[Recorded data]

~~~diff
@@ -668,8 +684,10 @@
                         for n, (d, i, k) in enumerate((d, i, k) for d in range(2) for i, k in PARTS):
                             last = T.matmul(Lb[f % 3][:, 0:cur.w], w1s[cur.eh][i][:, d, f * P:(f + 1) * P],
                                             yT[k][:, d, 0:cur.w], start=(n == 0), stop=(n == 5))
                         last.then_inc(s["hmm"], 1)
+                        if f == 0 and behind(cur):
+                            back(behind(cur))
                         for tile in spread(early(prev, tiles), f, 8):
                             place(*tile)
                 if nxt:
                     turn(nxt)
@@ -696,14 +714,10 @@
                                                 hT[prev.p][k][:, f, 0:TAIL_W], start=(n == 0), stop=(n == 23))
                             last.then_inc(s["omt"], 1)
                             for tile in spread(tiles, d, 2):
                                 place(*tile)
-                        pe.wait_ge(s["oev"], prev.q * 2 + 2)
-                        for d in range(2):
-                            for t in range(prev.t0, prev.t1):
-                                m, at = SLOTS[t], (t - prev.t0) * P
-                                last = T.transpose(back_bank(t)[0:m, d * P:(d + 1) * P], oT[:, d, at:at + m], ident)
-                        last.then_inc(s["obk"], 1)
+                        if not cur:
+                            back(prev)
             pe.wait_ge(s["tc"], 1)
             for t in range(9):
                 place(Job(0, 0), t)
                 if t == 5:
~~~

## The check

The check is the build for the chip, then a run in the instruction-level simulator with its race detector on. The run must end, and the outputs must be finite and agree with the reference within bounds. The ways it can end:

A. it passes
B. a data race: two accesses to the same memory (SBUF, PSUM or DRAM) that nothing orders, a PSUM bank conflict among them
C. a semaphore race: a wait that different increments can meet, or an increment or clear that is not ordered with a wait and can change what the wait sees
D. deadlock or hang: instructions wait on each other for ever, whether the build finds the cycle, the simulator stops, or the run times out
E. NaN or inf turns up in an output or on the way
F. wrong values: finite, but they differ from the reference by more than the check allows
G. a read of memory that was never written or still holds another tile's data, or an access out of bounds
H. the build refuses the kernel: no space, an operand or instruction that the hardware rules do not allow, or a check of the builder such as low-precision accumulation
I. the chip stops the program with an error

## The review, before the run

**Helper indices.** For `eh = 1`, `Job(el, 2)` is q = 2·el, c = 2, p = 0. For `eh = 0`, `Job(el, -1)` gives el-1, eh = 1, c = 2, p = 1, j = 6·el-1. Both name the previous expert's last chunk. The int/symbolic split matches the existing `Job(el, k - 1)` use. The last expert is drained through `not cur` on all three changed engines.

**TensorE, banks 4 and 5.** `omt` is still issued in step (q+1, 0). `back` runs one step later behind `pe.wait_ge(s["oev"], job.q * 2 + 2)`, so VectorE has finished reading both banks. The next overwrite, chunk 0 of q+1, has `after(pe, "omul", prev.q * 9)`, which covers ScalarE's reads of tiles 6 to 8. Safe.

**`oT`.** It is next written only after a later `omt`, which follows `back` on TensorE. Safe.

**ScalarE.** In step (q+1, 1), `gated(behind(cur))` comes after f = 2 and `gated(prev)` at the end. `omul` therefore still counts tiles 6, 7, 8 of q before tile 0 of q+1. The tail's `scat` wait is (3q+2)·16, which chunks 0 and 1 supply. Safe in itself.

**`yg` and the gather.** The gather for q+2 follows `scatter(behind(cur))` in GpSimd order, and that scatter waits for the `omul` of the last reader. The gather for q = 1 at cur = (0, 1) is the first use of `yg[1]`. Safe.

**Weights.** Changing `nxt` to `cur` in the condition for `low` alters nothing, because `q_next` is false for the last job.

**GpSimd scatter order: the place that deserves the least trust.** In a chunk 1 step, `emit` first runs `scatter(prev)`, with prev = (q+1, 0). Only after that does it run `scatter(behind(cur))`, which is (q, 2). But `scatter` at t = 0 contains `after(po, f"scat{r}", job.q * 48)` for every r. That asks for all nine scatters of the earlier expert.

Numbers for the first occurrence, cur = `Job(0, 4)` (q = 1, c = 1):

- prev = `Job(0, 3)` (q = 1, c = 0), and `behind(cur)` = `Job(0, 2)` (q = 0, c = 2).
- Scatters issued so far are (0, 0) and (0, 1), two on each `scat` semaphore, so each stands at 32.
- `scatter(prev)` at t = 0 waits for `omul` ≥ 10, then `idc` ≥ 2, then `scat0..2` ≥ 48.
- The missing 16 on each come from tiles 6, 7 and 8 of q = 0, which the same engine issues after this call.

Exercise objective - Retype only the stretch of lines above starting at the one with "The check is" and stopping at the one with "to 8. Safe.", exactly as written, with both kept.

Solution to this exercise -
The check is the build for the chip, then a run in the instruction-level simulator with its race detector on. The run must end, and the outputs must be finite and agree with the reference within bounds. The ways it can end:

A. it passes
B. a data race: two accesses to the same memory (SBUF, PSUM or DRAM) that nothing orders, a PSUM bank conflict among them
C. a semaphore race: a wait that different increments can meet, or an increment or clear that is not ordered with a wait and can change what the wait sees
D. deadlock or hang: instructions wait on each other for ever, whether the build finds the cycle, the simulator stops, or the run times out
E. NaN or inf turns up in an output or on the way
F. wrong values: finite, but they differ from the reference by more than the check allows
G. a read of memory that was never written or still holds another tile's data, or an access out of bounds
H. the build refuses the kernel: no space, an operand or instruction that the hardware rules do not allow, or a check of the builder such as low-precision accumulation
I. the chip stops the program with an error

## The review, before the run

**Helper indices.** For `eh = 1`, `Job(el, 2)` is q = 2·el, c = 2, p = 0. For `eh = 0`, `Job(el, -1)` gives el-1, eh = 1, c = 2, p = 1, j = 6·el-1. Both name the previous expert's last chunk. The int/symbolic split matches the existing `Job(el, k - 1)` use. The last expert is drained through `not cur` on all three changed engines.

**TensorE, banks 4 and 5.** `omt` is still issued in step (q+1, 0). `back` runs one step later behind `pe.wait_ge(s["oev"], job.q * 2 + 2)`, so VectorE has finished reading both banks. The next overwrite, chunk 0 of q+1, has `after(pe, "omul", prev.q * 9)`, which covers ScalarE's reads of tiles 6 to 8. Safe.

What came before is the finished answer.